You can also check which content field is set by .content_type.

Load content from a URI#

A common pattern is loading content from a URI instead of assigning it directly in the code.

You can do this with the .uri attribute. The value of .uri can point to either a local URI, remote URI or data URI.

Local image URI

from docarray import Document

d1 = Document(uri='apple.png').load_uri_to_image_tensor()
print(d1.content_type, d1.content)

tensor [[[255 255 255]
  [255 255 255]
  [255 255 255]
  ...

Remote text URI

from docarray import Document

d1 = Document(uri='https://www.gutenberg.org/files/1342/1342-0.txt').load_uri_to_text()

print(d1.content_type, d1.content)

text ﻿The Project Gutenberg eBook of Pride and Prejudice, by Jane Austen

This eBook is for the use of anyone anywhere in the United States and
most other parts of the wor

Inline data URI

from docarray import Document

d1 = Document(
    uri='''data:image/png;base64,iVBORw0KGgoAAAANSUhEUgAAAAUA
AAAFCAYAAACNbyblAAAAHElEQVQI12P4//8/w38GIAXDIBKE0DHxgljNBAAO
9TXL0Y4OHwAAAABJRU5ErkJggg==
'''
).load_uri_to_image_tensor()

print(d1.content_type, d1.content)

tensor [[[255 255 255]
  [255   0   0]
  [255   0   0]
  [255   0   0]
  [255 255 255]]
  ...

There are more .load_uri_to_* functions that allow you to read text, image, video, 3D mesh, audio and tabular data.

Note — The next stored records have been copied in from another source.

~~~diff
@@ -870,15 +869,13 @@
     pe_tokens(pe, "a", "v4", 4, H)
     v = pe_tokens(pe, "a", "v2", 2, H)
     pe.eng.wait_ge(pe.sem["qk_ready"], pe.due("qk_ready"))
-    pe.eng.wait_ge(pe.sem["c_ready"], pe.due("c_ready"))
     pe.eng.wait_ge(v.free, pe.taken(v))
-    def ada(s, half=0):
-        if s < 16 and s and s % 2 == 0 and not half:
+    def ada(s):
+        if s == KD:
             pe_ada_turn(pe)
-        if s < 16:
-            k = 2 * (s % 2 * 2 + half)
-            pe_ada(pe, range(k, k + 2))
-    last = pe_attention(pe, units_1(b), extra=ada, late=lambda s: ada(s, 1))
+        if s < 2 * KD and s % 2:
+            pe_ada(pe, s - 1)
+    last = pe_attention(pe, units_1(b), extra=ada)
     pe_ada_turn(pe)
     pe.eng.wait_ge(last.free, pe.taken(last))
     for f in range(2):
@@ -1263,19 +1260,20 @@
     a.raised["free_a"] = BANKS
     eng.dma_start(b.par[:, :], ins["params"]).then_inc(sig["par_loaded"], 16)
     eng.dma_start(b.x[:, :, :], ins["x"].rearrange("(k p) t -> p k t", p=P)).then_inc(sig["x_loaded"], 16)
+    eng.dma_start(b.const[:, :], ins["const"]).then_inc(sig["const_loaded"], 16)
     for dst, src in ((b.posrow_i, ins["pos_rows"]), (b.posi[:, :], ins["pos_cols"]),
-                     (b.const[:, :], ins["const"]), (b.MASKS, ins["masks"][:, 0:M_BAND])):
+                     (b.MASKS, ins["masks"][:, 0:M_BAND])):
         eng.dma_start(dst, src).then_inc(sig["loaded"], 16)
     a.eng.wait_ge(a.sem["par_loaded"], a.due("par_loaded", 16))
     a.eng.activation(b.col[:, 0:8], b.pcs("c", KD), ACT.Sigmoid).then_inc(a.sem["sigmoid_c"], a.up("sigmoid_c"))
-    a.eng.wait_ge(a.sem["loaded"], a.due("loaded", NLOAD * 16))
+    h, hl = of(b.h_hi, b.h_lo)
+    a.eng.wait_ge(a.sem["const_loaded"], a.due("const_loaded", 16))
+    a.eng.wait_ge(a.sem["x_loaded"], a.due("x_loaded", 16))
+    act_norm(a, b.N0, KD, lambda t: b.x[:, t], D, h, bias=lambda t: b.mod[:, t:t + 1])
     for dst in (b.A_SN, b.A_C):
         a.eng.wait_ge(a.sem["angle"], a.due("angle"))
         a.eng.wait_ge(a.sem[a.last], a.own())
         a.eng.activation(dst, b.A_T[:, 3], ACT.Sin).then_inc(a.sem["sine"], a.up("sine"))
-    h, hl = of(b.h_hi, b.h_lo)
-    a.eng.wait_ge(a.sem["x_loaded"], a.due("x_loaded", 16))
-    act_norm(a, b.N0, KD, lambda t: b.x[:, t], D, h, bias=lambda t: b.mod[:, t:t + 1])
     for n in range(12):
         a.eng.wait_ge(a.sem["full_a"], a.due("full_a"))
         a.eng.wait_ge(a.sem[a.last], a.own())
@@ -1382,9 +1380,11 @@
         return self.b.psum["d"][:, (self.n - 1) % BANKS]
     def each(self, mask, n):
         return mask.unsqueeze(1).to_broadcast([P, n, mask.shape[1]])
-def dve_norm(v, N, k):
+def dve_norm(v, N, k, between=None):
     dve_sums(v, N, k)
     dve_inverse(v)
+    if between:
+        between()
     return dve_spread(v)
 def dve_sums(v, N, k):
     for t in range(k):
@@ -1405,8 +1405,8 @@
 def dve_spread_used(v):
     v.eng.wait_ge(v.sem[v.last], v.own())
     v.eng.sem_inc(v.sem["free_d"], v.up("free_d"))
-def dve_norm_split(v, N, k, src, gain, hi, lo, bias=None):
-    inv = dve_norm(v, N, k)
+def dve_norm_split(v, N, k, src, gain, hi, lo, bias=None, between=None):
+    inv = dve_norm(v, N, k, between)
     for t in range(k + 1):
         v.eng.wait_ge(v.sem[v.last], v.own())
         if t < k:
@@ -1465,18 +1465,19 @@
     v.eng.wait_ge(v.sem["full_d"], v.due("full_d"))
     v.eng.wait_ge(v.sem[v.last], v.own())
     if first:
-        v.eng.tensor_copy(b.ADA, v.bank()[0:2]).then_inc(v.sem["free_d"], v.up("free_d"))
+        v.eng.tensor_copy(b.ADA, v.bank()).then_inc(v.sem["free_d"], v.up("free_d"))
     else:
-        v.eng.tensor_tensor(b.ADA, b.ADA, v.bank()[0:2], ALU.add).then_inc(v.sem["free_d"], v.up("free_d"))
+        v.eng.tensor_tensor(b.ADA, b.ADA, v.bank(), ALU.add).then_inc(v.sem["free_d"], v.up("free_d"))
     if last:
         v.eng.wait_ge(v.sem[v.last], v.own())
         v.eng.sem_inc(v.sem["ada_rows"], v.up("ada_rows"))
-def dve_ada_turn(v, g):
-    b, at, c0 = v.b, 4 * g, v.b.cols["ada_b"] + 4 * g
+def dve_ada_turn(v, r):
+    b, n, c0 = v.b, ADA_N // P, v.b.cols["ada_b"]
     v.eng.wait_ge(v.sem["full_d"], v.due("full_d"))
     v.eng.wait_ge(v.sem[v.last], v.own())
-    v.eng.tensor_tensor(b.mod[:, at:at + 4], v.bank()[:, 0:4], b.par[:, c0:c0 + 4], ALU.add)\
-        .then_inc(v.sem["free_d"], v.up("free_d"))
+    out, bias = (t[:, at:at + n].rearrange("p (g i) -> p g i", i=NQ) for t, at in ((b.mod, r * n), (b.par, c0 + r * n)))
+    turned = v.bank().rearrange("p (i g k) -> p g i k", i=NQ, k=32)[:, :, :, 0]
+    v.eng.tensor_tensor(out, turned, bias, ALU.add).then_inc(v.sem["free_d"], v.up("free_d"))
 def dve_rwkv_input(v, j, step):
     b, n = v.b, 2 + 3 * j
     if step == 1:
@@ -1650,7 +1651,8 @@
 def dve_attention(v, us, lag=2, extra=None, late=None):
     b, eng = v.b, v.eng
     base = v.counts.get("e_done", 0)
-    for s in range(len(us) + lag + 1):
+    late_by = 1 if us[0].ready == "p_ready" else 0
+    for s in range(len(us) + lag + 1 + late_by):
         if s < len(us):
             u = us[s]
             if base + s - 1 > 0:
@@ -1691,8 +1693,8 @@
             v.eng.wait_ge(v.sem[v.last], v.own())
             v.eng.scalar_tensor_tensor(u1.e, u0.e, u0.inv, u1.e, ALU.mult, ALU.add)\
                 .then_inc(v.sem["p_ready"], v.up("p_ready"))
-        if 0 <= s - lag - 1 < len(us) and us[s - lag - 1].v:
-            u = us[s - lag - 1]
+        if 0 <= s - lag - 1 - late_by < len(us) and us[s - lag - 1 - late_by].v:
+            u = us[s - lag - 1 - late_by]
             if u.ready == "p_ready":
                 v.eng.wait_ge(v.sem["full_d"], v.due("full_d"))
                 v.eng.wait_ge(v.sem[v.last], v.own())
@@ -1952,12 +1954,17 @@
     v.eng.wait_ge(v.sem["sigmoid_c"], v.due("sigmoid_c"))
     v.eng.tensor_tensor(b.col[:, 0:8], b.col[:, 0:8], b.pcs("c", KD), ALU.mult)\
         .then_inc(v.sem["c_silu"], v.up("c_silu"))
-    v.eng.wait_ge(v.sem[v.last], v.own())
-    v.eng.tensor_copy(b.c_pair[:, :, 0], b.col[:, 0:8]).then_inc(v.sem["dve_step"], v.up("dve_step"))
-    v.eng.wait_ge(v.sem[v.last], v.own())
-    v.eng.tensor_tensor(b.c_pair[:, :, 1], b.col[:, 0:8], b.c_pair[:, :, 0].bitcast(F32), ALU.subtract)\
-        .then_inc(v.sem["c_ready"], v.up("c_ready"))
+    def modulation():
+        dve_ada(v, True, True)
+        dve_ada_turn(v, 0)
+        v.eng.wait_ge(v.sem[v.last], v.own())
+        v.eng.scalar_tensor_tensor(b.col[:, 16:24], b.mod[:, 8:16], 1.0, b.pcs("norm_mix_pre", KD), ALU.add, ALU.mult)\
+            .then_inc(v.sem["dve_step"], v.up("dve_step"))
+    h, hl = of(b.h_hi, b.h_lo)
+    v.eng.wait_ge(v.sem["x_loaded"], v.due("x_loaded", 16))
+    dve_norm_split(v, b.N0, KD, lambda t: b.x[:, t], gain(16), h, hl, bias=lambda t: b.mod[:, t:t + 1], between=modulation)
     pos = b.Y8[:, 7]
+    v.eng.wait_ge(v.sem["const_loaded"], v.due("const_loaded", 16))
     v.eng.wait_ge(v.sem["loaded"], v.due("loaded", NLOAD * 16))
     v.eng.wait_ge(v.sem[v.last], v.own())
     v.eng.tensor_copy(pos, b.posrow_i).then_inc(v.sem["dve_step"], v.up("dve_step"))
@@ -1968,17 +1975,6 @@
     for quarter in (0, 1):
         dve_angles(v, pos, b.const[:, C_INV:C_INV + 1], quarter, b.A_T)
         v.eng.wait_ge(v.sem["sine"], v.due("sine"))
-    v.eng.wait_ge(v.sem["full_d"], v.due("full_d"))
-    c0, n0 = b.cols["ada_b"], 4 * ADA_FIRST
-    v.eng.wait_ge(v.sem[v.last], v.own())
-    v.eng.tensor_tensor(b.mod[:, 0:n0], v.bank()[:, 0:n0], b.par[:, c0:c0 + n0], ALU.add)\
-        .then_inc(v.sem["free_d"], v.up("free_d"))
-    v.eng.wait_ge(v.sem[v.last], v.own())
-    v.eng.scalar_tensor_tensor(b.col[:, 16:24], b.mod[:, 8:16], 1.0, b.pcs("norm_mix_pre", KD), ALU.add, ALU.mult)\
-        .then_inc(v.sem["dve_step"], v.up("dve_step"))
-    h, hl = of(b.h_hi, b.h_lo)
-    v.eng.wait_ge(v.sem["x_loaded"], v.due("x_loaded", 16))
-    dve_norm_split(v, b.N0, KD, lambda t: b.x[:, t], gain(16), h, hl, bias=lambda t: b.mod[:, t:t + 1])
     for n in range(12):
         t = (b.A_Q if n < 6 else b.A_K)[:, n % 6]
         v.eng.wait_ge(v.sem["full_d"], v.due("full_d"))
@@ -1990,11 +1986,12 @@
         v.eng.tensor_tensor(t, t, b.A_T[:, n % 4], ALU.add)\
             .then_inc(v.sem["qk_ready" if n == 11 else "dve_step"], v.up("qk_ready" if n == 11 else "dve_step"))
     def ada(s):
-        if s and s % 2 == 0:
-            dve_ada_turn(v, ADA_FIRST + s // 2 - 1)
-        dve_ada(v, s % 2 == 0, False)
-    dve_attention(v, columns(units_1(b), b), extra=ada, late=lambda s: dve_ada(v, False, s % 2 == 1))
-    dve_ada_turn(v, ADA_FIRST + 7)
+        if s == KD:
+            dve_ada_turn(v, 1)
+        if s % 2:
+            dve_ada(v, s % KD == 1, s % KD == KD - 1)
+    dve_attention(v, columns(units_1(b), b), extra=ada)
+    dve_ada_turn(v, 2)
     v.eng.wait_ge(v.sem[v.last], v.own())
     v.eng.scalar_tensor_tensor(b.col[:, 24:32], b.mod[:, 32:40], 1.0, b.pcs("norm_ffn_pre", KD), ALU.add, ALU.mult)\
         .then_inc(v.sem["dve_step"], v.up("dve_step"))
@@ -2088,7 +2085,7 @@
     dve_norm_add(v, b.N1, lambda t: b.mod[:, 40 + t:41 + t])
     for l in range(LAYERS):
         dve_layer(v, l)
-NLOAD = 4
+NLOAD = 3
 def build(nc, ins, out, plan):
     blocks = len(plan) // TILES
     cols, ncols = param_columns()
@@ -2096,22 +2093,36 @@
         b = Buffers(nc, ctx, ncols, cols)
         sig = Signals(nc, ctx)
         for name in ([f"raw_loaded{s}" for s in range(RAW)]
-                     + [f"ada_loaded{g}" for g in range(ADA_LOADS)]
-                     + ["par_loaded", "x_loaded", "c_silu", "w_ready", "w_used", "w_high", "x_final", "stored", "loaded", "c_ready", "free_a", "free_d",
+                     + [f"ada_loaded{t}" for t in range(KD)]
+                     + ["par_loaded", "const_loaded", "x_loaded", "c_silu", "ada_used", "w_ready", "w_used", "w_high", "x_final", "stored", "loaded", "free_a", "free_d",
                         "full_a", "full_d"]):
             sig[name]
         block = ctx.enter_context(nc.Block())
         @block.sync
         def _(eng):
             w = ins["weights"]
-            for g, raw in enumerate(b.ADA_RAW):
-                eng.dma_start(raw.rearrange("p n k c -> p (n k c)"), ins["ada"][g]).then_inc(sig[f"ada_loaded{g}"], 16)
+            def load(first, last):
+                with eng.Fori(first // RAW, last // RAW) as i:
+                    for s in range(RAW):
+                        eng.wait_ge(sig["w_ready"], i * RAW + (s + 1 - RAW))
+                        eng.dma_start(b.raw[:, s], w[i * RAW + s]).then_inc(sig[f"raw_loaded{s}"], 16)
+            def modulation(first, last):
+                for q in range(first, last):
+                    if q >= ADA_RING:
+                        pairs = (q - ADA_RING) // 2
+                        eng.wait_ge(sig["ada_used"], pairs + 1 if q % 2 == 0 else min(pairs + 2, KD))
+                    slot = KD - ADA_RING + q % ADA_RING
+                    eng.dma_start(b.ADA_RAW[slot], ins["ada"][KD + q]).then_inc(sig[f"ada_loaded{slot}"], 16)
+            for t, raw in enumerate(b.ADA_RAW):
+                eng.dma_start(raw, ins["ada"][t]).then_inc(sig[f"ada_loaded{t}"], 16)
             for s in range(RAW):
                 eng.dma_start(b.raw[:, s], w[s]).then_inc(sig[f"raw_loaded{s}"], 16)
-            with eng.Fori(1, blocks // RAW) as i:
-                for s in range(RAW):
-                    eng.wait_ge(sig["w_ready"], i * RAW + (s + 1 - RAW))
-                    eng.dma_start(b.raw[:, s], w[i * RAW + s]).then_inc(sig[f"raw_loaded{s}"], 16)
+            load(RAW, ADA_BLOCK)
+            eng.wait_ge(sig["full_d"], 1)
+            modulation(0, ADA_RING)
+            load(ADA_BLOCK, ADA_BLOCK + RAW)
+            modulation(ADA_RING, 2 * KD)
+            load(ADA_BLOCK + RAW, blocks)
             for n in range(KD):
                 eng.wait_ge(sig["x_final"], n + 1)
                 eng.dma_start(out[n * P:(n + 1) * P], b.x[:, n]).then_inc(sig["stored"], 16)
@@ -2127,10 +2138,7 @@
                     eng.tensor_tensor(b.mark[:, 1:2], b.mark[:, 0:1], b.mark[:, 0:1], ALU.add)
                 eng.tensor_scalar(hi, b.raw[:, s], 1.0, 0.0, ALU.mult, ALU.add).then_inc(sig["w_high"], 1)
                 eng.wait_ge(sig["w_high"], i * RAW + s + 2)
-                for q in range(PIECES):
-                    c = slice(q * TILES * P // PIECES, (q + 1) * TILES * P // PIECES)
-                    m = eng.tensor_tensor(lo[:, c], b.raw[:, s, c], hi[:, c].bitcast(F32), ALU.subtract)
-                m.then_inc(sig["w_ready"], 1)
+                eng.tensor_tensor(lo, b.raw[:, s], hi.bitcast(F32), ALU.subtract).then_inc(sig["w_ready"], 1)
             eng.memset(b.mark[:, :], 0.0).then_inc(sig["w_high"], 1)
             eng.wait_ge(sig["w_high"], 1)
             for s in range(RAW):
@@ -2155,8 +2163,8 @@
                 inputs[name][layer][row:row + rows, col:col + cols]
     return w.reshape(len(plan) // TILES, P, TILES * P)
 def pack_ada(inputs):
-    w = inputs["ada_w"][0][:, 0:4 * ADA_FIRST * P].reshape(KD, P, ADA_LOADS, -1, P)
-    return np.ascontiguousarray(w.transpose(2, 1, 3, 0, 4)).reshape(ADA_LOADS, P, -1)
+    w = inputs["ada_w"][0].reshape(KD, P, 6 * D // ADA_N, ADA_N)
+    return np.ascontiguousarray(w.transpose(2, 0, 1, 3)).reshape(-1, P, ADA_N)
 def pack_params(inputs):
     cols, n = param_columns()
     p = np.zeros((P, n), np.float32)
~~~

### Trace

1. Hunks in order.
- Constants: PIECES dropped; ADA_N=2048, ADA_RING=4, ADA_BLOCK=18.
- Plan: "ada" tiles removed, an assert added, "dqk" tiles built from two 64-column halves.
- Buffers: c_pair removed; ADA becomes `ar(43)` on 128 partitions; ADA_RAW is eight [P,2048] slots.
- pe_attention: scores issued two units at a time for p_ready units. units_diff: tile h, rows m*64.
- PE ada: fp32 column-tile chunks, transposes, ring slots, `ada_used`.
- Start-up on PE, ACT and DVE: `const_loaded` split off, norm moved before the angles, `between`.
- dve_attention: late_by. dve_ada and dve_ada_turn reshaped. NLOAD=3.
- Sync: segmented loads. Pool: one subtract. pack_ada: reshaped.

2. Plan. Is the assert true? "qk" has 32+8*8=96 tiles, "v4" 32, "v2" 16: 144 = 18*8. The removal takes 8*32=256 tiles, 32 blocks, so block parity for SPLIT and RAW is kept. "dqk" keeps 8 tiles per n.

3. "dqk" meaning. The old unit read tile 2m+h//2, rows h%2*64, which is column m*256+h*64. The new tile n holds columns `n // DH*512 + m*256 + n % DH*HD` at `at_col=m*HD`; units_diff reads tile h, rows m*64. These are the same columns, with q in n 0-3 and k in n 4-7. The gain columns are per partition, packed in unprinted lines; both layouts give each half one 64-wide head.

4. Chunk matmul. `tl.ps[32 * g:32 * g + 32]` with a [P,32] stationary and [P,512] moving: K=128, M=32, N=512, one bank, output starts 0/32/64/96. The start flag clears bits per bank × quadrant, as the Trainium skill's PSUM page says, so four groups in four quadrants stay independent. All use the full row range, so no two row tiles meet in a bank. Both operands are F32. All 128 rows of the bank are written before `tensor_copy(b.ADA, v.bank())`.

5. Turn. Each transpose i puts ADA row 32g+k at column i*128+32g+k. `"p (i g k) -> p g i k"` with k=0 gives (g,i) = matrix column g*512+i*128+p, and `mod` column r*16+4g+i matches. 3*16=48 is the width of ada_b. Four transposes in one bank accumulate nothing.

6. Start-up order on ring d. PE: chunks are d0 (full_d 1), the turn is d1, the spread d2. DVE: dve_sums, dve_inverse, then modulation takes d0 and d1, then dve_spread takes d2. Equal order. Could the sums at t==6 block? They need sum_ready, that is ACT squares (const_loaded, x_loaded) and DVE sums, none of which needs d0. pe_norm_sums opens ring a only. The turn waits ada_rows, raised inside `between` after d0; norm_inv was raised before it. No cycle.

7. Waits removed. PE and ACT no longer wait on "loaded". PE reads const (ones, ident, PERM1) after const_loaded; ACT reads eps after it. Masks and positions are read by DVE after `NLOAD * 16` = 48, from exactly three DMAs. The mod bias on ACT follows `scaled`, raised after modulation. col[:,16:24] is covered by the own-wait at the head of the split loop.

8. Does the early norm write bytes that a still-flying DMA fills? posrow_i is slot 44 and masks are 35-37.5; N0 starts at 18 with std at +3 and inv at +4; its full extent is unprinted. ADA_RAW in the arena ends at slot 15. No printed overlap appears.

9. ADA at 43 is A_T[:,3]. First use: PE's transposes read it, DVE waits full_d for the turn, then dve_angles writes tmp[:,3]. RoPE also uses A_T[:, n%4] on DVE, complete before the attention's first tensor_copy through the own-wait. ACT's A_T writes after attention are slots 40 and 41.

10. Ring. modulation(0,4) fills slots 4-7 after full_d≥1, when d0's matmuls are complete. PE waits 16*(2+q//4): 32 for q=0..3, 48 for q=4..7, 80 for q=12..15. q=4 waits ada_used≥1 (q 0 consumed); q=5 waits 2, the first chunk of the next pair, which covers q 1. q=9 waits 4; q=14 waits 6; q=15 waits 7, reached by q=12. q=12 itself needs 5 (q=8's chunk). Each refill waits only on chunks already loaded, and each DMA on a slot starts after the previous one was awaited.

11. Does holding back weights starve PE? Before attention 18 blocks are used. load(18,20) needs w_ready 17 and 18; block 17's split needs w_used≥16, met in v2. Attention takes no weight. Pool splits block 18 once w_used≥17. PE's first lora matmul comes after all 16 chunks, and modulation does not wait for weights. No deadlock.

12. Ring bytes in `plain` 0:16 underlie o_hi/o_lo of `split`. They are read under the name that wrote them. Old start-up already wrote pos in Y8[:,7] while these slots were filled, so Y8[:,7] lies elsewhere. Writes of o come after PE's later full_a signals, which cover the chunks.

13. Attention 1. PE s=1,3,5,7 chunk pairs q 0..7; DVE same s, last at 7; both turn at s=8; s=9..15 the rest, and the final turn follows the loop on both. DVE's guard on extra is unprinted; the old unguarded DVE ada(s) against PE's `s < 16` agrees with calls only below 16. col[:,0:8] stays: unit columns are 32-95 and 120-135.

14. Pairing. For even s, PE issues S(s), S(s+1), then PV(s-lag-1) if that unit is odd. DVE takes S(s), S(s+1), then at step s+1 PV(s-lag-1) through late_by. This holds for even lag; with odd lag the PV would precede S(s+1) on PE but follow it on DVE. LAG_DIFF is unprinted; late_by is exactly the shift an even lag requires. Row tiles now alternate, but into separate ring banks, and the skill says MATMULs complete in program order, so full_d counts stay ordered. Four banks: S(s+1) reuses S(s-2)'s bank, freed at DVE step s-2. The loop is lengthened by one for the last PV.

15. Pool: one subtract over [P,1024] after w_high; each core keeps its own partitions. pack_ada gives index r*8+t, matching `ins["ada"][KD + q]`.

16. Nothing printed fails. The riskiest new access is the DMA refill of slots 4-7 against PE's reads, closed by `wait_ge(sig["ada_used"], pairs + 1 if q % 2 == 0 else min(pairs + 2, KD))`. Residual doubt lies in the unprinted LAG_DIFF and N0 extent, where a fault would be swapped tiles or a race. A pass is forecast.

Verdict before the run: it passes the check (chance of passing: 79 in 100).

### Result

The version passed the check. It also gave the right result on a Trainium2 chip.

../../../_images/doc-load-autocomplete.png

Convert content to data URI

An inline data URI is helpful when you need a quick visualization in HTML, as it embeds all resources directly into that HTML.

You can convert a URI to a data URI using doc.convert_uri_to_datauri(). This fetches the resource and makes it inline.